* [Work task] Among the entries that follow, some lines contain the word "before". Show all of them.

* [Stored entries]
********************

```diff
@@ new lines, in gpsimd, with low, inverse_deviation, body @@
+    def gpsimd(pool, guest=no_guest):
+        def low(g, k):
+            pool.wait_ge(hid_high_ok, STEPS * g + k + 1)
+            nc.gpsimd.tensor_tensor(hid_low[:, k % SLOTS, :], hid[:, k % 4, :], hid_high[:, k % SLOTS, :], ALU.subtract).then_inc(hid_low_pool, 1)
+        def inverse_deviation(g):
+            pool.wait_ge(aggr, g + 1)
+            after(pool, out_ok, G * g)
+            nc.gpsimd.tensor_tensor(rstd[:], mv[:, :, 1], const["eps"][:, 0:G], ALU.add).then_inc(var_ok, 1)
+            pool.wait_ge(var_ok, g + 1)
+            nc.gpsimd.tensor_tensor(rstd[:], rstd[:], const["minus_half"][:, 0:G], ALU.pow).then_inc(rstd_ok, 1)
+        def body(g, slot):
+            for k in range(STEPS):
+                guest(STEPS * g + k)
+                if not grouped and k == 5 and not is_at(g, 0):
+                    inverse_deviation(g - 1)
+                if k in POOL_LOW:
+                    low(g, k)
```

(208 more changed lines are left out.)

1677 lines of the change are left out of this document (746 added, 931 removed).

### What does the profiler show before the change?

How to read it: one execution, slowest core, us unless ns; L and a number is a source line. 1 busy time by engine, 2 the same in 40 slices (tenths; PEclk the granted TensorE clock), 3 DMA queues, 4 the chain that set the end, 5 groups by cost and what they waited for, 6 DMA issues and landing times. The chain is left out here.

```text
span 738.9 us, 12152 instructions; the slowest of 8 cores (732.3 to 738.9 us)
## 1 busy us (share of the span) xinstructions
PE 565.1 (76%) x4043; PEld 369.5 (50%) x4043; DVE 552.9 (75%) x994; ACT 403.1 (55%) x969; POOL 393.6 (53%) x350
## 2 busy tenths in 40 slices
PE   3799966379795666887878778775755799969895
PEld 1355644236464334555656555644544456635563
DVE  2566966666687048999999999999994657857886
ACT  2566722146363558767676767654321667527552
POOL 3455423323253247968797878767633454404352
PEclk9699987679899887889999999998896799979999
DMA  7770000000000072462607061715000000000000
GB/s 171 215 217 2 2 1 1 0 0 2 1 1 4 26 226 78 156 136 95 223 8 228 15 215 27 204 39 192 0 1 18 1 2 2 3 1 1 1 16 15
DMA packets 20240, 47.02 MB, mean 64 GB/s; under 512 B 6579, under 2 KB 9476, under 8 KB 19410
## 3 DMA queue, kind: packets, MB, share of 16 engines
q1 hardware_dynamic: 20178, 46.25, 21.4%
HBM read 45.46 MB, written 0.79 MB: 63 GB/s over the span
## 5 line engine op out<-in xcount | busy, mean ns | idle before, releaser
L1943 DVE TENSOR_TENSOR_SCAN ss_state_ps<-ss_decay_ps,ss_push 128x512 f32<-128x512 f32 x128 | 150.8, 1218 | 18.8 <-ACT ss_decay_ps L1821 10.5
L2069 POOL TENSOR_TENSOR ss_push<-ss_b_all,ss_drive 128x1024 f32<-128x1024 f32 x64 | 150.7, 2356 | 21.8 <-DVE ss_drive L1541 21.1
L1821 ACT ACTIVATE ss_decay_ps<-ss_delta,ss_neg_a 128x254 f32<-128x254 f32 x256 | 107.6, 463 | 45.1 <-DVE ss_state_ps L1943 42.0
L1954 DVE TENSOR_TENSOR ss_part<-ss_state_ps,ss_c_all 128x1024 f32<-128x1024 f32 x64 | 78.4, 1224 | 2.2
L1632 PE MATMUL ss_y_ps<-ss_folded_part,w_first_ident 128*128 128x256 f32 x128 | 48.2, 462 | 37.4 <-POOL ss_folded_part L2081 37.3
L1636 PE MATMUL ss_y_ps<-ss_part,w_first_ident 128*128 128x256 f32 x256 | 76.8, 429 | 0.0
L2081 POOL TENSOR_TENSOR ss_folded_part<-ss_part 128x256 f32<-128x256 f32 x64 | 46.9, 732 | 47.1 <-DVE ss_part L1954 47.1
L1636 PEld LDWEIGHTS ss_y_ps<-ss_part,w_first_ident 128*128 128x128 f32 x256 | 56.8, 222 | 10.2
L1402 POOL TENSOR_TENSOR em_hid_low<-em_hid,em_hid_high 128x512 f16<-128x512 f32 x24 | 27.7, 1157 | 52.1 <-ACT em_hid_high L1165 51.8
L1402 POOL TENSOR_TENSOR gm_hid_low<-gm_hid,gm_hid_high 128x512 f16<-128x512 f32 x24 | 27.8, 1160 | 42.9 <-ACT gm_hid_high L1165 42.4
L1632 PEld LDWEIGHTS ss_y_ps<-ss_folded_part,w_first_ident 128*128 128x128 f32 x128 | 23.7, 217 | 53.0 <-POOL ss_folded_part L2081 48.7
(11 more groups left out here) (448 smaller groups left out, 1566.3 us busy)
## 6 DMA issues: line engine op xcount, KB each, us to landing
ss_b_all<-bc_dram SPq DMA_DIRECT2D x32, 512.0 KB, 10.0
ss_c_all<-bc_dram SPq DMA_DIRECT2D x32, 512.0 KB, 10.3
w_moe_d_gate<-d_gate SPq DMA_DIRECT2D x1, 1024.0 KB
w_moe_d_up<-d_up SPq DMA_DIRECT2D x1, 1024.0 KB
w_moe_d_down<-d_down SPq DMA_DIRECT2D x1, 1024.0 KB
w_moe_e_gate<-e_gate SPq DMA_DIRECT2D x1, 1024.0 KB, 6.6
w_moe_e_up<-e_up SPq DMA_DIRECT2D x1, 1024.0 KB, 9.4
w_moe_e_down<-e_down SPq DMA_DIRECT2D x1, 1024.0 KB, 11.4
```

********************

* [Exercise solution]
### What does the profiler show before the change?
## 5 line engine op out<-in xcount | busy, mean ns | idle before, releaser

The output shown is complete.